1. We wanted to understand which one to use in which situation along with their capabilities towards solving the problem.
2. Another thing which we wanted to understand was whether one tool is sufficient enough for entire task or we need to take help from other packages to make it work holistically.
Tests Performed
The aim was simple to benchmark the performance of these tools and frameworks.
- In order to achieve so we ran the same tests through sample data of 3 type : 2k records, 5k records and 50k records.
- Then we ran the same test suite over full data which was more than 2.5M each file
- We worked on 10 files at a time, each round of tests were performed by concatenating data read from 10 files.
Tests performed were :
- Reading different file sizes in different frameworks
- Applying transformations on Data – Validation, Type conversion,
- Creating columns on sample business rules [derived by equations, if else etc.]
- Summarizing/aggregating the data – performing basic stats using group by order by
- Reporting capabilities of the frameworks – graphs , pictures etc
- Daily data tasks like – Subseting, deduplication, Sorting etc.

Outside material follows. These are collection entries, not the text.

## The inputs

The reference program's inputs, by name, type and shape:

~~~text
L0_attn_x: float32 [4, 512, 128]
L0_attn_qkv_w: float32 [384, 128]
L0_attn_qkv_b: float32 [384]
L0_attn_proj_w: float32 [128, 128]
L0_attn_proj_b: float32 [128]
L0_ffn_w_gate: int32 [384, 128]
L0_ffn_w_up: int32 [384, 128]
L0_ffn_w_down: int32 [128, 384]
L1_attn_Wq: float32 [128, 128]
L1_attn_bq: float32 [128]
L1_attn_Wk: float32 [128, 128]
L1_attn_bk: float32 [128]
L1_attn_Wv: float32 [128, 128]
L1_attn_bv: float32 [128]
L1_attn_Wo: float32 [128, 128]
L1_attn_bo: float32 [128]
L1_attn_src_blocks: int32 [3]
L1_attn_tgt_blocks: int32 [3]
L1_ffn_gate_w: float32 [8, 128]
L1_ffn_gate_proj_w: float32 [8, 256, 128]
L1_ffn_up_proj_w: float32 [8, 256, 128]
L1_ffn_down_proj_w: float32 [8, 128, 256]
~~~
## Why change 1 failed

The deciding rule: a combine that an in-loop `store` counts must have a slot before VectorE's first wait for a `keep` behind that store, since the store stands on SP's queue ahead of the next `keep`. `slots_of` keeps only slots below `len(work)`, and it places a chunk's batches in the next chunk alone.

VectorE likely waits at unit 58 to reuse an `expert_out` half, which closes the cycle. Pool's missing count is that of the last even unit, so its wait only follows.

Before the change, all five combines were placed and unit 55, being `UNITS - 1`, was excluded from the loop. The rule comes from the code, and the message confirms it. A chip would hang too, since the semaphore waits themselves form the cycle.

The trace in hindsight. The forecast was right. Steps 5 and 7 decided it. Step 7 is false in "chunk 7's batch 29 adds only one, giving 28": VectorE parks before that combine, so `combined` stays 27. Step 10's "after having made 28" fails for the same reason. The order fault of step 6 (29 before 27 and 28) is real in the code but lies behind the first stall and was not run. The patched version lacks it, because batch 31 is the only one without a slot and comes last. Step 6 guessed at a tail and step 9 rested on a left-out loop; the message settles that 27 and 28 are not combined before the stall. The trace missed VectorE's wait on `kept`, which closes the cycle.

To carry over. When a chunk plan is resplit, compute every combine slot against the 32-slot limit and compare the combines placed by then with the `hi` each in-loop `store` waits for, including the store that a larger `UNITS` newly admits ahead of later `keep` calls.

- Writing to a data format – csv / native to framework
Results
The results that we found cleared what frameworks work best for us. Pandas and SFrame works best at large because they are very well established and are constantly evolving. Dask is a modern framework from Pydata and is getting a lot of attention. It is very good in terms of processing data larger than RAM and in parallel threads. It is good to have this framework in your stack but the usage will be limited for now.
See results captured below:
Pandas
PROs:
1. It is a great tool to use when your data can fit in memory(RAM).
2. It is amazingly fast and is very programmer friendly
3. This framework has got the easiest implementation
4. Very well documented and a lot of resources available on the internet
CONs:
1. If your data gets bigger pandas starts throwing out of memory errors
2. You need to be mindful of not consuming all the memory available so if you got like 16 GB RAM of which 10G is available then I suggest don’t consume more than 9G.
3. You need to take help from other libraries like sklearn, statsmodel for performing high statistical tasks/ machine learning
Sframe
PROs:
1. SFrames can work with data that is larger than memory
2. Very well documented as well as turi maintains a lot of tutorial
3. Easy implementation
4. Fantastic graph creations and visualization
5. It’s a complete package, it has got a lot of machine learning libraries etc.
6. Lazy computations
CONs:
1. It is available free for educational purposes only
2. No parallel processing
Dask
PROs:
1. Dask works very well with data that is larger than memory
2. It can perform the tasks in parallel, you can even tell dask how many cores to use
3. Dask computes lazily, so nothing happens till an action is performed
4. It can be applied for distributed computing. However the distributed framework is now separated from dask.
5. Dask also works well with other distributed computing tools like spark etc.
CONs:
1. Dask lets you use threads, but you’ll need pandas 0.18.0
2. Dask dataframe implements a commonly used subset of Pandas functionality, not all of it
3. Dask dataframes are only updateable(add a new column to dataframe etc) with version 0.10.2
Conclusion
I am going to say that I am with Pandas for datasets that fit in memory while SFrames for anything that spills over the memory. I am keeping dask as an option for the tasks that involves processing of larger chunks of data in parallel.
also i don't think SFrame cons n°2 is right. SFrame is using all the available cores to process the data, so it's doing parallel processing, while pandas does not parallelize processing. Hence on 8 CPU server, SFrame is 8 times faster as pandas for the same apply function.
Puneet Tripathi 1) sframe has been released in Open source (https://github.com/turi-code/SFrame) so can be used for free. However all machine learnings algorithms are not available in the open source release. And since Turi has been bought by Apple in July 2016, algorithms can not be used as Turi offer can not be bought.